Deep learning is a branch of machine learning that imitates the workings of the human brain, through artificial neural networks—complex algorithms inspired by the brain itself. Thus, it can automatically extract the characteristics of original signals and find out the rules among data by means of a deeper learning than the traditional machine learning, thereby improving its accuracy and efficiency of classification. The concept of deep learning was proposed by Hinton et al. [49] in 2006. Deep learning utilizes the relative relationship of space, and combines low-level models to form more complex high-level models, which greatly improves the training performance of the system. In recent years, it has shown good practicality and reliability in the fields of speech recognition [50], image recognition [51], biomedical data analysis [52, 53], signal processing [54], automatic driving [55] and other areas. Deep learning models have been applied to classify heart sound signals, and the models mainly include Deep Neural Networks (DNN), Convolution Neural Networks (CNN), Recurrent neural networks (RNN) and etc. Table 4 lists the representative literature on the deep learning applied in the classification of heart sound signals over the past five years.

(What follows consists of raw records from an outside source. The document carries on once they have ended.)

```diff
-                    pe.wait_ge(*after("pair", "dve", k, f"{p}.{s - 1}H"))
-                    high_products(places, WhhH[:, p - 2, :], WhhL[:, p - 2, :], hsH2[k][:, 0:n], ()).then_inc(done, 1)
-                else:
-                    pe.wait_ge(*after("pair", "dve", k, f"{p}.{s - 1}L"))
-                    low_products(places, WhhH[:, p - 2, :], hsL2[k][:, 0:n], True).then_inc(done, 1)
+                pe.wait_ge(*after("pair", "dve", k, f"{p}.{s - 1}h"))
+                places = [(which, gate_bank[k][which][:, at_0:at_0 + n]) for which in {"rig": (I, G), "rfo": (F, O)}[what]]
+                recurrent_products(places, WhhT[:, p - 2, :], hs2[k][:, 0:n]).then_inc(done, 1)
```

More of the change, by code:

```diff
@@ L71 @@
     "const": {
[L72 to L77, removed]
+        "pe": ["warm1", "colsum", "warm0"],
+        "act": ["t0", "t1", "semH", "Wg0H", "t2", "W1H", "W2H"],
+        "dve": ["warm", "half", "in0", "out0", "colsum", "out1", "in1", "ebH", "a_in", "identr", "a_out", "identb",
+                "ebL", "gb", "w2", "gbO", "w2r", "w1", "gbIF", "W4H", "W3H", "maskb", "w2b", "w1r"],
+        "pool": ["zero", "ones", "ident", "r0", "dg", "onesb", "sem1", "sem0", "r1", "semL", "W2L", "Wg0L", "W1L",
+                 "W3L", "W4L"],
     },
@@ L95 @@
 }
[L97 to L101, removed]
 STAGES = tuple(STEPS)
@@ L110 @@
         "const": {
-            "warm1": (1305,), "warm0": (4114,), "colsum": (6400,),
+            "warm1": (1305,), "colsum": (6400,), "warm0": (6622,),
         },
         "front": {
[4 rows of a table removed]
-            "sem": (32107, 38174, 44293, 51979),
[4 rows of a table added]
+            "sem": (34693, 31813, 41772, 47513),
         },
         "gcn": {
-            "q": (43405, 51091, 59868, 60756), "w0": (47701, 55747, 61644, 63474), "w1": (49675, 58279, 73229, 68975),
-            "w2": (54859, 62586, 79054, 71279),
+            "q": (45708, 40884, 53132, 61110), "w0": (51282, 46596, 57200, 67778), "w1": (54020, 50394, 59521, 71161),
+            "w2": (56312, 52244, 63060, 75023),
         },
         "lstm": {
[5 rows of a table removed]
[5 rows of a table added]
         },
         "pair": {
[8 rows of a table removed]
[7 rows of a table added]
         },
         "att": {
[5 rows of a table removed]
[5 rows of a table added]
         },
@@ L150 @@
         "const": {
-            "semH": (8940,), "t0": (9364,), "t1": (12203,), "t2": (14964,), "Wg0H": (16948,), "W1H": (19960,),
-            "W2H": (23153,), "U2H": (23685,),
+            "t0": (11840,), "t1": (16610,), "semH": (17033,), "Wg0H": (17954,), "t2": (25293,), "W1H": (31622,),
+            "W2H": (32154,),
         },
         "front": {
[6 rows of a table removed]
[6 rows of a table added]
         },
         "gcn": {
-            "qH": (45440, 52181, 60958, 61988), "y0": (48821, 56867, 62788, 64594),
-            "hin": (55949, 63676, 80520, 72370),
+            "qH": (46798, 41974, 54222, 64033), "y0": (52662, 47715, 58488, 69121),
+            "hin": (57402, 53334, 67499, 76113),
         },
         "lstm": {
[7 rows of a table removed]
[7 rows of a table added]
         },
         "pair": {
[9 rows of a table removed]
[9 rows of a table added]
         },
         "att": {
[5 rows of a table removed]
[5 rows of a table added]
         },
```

Deep learning has shown good superiority in the computer-aided classification of heart sound signals, but it also faces some challenges. First of all, there are too many parameters of the deep learning model, with a large amount of data to be optimized, a long execution time and a large training data set required. Secondly, the deep learning modelling calls for higher configuration of the computer with powerful CPU and GPU for calculation, hence the experiment cost is high, and the model is unsuitable for home computers and microcomputers. However, the portable heart sound devices have great development potential and good application prospects.

5. Conclusions

With the increasing incidence of cardiovascular diseases in recent years, a greater attention has been drawn to non-invasive heart sound detection technology. In this study, the latest research on computer-aided heart sound detection techniques over the last five years has been reviewed, with the applications of deep learning to the heart sound classification as an emphasis.

Regarding the potential contributions of the technology to human health promotion, the following areas for future research are recommended. A large amount of heart sound data is needed to supplement the heart sound database. Heart sound data is a reliable source of information for discovering the hidden features of the cardiovascular diseases. Therefore, it is necessary to complete and improve the heart sound database and its corresponding expert annotations, for better model training and a more accurate assistant diagnose. Since large-scaled computer systems are already available in hospitals, it has become feasible to establish the complex deep learning model, which will be able to process the heart sound data. Thus, the data processing and the parameters optimizing techniques need more in-depth study. The deep learning modeling requires higher computer configurations with powerful GPU support, but the compressed deep learning algorithms can work on PC or microcomputers. Since the heart sounds classification model based on compressed deep learning algorithms are more accurate than those based on traditional algorithms, further study on the heart sound classification model based on the compressed deep learning algorithms is helpful to the popularization and application of portable heart sound detection.

Conflicts of Interest

The authors declare that there are no conflicts of interest regarding the publication of this paper.

Funding

This study was supported by the National Key Technologies R & D Program of China (No. 2016YFC0303101) and National Natural Science Foundation of Jilin Province, China (No. 20180101049JC). The authors thank the members of the projects committee for their help and thank anonymous reviewers and editors for their helpful comments.